Welcome to the cruel world, India
Published: Feb 20, 2009
No longer is India just a cost-cutting haven for back-office and IT functions and call centers. Having grown well beyond its original iteration as the go-to source cheap labor, it looks like India is really starting to get a taste of what it's like to run with the big dogs. Unfortunately, in these days, that just means the country's companies and markets are feeling the sluggish effects of the global recession. You know you've made it when ?
Markets in India are showing a slowdown as investors are starting to worry that the downturn will last longer than expected (and recovery not as swift), with technology and blue-chips hitting a low point today. And the falling stock prices of Indian tech giants Tata, Infosys and Wipro aren't providing any glimmers of hope for the near future. On top of that, it seems that some of those tech biggies are on the brink of some cuts themselves (though they'd probably never admit as such). Tata has put about 1,000 employees on "performance improvement plans," following Infosys' lead, after it put 2,000 of its own on a similar regimen. Apparently, TCS claims it puts employees on a performance improvement plan every year?that may be so, but in tough times, it would certainly be a greater percentage of employees under the lens, or maybe even a tougher gauntlet they're forced to run through to prove themselves.
But India's still doing well, relatively speaking. Although TCS and Infosys are closely monitoring performance, 1,000 and 2,000 employees, respectively, is still a fairly small percentage of the overall company. And, according to a report by Hewitt Associates, 60 percent of companies in India are still hiring and recruiting, while only 12.6 percent of companies are pursuing layoffs (though the study points out that that figure likely will rise). Apparently about 37 percent of companies have undertaken a hiring freeze. Furthermore, while India has certainly risen in the ranks over the past few years, it still remains a lower-cost option for international corporations. So it's not entirely unusual to hear of companies planning to boost their numbers in India in the near future. Capgemini, for instance, has said that it plans to double its staff in the country to 40,000 by 2010.

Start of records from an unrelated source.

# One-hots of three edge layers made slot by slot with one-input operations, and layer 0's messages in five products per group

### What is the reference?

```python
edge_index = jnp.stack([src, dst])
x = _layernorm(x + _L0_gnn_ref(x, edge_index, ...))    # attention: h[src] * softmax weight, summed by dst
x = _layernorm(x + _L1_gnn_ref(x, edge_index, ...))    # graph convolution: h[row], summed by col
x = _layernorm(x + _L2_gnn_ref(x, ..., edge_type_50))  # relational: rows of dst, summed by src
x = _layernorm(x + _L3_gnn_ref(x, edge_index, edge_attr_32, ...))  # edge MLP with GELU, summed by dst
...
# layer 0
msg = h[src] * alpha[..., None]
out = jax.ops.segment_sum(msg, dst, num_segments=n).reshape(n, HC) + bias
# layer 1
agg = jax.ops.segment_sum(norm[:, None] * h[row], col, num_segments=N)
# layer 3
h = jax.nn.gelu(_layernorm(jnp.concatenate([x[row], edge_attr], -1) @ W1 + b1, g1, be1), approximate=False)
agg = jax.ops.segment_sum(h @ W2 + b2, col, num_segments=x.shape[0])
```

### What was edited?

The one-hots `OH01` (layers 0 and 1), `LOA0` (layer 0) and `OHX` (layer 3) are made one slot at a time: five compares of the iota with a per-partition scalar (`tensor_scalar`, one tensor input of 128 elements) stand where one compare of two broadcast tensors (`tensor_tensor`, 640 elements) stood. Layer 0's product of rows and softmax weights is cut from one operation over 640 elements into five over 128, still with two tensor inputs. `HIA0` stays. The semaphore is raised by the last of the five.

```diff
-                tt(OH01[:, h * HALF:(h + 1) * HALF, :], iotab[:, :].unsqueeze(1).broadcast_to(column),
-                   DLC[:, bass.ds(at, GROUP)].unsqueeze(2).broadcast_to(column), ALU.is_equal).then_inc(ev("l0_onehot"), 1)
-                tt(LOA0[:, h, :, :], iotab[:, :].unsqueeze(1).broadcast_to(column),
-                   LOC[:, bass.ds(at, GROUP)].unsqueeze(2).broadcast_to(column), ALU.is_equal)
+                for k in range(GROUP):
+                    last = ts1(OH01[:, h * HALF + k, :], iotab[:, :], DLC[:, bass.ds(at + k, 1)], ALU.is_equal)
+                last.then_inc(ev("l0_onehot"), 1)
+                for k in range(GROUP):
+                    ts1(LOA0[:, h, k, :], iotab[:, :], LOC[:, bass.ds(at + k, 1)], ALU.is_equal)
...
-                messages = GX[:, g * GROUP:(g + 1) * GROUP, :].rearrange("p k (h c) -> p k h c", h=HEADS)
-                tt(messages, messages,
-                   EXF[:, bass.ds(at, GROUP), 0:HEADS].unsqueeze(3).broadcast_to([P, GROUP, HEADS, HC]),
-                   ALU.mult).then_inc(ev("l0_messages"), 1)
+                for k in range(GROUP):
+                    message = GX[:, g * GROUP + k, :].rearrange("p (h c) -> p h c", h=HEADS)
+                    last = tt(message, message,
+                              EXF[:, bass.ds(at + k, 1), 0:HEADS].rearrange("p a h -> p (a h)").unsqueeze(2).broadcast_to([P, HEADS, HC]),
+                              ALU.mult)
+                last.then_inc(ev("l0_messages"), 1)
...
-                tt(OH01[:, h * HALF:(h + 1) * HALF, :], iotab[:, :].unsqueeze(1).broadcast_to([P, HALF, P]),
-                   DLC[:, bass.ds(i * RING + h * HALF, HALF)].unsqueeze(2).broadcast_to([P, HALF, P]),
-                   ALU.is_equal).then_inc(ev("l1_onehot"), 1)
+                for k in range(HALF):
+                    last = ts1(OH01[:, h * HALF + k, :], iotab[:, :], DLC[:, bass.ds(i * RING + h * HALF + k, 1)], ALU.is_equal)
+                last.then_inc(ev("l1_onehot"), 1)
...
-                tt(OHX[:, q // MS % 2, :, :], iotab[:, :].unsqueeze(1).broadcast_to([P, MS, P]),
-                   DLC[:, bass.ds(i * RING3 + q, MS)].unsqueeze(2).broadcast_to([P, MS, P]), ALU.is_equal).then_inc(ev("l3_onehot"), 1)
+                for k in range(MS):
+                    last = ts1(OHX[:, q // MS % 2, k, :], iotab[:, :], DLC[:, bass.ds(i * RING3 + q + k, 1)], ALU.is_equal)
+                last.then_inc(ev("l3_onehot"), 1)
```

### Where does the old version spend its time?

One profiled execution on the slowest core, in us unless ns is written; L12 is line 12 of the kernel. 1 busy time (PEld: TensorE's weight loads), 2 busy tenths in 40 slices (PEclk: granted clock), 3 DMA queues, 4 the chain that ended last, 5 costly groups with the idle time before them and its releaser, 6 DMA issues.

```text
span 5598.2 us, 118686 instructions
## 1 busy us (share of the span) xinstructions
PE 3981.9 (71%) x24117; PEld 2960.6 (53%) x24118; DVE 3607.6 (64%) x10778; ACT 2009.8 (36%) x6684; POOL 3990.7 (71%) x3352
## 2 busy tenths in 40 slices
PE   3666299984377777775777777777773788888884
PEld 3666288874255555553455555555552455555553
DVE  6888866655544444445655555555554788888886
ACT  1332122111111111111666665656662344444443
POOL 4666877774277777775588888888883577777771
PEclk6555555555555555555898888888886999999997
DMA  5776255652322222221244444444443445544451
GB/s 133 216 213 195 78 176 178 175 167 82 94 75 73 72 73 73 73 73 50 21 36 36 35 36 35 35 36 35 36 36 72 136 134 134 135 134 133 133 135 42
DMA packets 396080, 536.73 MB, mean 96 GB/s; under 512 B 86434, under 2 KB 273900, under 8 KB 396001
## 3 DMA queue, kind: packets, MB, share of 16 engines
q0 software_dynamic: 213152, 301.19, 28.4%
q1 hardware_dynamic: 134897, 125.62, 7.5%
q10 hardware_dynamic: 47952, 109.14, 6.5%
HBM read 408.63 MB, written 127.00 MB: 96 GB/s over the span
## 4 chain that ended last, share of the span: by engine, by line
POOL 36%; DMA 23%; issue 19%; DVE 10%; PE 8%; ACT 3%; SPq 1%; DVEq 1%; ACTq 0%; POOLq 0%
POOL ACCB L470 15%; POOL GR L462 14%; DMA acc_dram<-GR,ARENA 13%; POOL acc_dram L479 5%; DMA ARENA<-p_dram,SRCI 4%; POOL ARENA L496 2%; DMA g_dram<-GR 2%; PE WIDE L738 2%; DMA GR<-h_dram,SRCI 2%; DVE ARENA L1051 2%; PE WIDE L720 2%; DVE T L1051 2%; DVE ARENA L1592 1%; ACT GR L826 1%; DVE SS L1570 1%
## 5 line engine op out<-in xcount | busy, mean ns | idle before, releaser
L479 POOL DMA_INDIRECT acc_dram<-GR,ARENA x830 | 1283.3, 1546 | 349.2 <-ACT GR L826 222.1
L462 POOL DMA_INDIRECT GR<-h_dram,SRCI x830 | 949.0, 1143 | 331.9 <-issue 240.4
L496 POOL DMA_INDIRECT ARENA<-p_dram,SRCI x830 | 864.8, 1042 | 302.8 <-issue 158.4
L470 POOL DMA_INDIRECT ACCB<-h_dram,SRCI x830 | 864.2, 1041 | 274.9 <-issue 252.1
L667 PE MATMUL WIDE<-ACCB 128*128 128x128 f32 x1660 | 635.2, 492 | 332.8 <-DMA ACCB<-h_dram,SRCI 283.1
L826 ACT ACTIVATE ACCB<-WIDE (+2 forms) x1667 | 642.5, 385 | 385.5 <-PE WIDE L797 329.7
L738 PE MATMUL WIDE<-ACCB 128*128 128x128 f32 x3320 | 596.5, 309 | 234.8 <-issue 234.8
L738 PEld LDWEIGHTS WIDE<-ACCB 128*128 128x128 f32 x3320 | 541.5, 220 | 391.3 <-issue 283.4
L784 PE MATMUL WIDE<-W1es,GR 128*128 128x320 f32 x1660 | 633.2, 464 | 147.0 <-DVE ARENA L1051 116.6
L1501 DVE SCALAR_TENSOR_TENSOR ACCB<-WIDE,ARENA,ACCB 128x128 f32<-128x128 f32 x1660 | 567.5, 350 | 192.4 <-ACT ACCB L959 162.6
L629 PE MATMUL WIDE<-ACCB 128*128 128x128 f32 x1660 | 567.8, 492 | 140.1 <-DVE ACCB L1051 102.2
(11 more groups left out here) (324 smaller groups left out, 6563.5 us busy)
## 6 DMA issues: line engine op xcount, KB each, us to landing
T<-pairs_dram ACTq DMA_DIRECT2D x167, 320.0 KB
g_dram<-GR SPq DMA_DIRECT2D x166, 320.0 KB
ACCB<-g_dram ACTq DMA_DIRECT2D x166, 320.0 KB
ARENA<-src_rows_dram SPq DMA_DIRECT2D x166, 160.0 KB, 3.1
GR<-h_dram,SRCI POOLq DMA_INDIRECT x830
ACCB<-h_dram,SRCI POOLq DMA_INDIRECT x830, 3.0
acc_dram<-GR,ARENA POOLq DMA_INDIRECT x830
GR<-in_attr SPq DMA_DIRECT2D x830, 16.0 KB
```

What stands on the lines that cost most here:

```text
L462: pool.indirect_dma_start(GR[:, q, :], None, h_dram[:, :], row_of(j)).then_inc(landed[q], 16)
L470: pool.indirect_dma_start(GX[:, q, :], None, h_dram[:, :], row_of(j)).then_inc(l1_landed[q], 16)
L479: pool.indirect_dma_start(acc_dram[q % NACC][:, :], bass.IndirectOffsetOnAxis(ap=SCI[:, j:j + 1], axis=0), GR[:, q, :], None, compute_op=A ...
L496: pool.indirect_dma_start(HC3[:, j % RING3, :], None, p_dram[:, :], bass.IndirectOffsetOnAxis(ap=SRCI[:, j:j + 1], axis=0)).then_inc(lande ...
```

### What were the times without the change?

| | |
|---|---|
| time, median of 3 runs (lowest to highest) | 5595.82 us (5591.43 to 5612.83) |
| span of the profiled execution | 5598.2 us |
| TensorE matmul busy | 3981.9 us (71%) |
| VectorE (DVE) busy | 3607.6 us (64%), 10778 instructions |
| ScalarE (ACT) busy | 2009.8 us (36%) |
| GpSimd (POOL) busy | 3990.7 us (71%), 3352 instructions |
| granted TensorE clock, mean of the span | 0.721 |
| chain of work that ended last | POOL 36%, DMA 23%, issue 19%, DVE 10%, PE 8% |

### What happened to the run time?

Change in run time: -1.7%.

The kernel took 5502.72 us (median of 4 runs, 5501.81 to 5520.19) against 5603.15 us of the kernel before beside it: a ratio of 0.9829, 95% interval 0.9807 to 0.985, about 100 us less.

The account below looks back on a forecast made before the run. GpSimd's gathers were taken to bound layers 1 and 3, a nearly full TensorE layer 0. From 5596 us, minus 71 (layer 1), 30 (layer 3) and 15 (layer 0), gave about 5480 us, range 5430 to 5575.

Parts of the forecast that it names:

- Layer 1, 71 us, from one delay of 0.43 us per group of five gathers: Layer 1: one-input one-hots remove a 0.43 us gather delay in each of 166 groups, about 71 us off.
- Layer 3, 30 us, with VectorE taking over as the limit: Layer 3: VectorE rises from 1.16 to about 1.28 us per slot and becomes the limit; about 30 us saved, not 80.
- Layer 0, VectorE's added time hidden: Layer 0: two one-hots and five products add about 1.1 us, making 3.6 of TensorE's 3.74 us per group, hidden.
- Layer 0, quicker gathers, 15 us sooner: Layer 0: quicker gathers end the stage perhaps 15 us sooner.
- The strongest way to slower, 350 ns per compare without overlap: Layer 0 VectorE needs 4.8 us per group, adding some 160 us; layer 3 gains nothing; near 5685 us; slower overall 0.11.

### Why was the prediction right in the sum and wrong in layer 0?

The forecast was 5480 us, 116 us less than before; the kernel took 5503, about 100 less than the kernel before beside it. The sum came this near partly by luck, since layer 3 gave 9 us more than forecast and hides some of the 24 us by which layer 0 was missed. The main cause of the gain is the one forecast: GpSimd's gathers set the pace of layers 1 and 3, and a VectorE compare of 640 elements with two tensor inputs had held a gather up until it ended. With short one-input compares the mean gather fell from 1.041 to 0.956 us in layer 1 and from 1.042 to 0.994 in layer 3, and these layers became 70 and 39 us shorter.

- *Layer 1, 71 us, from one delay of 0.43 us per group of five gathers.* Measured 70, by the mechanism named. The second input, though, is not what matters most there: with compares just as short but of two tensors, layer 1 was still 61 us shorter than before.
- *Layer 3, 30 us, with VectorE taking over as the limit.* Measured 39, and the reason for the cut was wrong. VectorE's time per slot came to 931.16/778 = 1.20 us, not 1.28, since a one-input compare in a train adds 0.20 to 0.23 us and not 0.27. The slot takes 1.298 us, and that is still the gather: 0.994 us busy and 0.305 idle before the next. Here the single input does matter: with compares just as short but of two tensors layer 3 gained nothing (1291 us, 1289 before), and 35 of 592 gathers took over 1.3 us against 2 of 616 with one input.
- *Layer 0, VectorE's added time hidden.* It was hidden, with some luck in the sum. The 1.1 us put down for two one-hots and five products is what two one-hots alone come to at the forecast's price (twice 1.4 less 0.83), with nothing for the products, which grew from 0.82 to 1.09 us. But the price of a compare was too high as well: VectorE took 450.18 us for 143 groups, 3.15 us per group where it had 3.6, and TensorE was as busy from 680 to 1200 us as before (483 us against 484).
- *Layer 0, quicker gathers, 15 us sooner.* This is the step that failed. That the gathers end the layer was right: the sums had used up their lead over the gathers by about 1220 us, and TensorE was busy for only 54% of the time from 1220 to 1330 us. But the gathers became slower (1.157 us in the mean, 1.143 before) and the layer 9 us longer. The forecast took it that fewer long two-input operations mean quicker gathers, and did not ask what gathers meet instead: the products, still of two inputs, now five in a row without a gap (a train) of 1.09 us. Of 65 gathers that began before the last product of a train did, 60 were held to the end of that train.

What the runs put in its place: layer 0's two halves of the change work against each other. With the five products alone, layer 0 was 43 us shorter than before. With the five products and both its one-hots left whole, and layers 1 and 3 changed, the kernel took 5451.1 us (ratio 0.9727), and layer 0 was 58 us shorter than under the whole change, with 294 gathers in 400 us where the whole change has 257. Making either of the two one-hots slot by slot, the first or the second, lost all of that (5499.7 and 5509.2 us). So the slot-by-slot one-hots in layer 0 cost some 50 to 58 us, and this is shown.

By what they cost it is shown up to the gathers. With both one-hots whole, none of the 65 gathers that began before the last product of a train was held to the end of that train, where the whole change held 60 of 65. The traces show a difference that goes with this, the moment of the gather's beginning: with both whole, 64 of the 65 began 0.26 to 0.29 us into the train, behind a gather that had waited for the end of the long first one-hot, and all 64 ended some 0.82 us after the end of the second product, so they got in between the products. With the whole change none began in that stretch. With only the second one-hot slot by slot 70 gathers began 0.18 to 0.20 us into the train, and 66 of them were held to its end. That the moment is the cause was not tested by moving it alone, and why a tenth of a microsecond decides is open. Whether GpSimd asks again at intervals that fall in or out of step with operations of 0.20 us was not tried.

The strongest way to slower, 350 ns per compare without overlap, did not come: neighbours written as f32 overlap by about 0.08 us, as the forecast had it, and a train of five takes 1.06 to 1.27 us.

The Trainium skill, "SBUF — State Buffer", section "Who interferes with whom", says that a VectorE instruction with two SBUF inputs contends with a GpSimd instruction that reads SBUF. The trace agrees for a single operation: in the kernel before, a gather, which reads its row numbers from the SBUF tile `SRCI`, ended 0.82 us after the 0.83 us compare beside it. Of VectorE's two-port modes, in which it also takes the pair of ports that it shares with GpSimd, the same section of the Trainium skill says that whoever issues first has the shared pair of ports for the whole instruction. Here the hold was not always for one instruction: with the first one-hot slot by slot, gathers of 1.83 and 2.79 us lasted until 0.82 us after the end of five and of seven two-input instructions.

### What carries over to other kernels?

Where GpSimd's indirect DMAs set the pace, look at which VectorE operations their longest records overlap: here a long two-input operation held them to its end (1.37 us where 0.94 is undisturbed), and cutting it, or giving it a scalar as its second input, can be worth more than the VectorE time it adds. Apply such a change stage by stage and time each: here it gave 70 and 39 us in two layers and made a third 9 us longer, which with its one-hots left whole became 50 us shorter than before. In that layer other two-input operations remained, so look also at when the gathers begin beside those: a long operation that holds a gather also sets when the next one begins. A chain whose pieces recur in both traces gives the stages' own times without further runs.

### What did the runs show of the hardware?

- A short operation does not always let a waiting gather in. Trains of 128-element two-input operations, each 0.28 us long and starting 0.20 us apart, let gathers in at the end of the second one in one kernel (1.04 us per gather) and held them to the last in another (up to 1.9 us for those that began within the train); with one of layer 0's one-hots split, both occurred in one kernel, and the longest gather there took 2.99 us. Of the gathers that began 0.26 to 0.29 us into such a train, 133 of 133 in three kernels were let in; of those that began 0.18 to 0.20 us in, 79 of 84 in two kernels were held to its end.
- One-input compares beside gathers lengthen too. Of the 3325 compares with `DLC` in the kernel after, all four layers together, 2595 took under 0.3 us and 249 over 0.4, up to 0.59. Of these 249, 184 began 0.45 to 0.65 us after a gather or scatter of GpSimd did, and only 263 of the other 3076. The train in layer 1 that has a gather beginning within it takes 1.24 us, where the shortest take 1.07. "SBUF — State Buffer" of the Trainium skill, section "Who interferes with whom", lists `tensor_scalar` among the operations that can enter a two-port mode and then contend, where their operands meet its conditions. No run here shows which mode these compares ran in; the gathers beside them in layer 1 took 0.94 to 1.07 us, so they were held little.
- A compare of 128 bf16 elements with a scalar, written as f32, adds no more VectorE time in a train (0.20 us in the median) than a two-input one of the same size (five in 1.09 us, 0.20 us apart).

Another sign that a country has arrived on the global economic stage? Corporate greed and corruption?and Satyam's certainly filled that role well. With every day bringing a bit more drama to the story, India's Economic Times reported yesterday that some Satyam senior execs are trying to sabotage the struggling company (as if it didn't have enough to worry about) by funneling work to rival companies and cutting deals with customers nervous about the firm's future. At this point, two of the executives have been identified, but they did not reveal how many others are involved. Sounds like a job for Jack Bauer.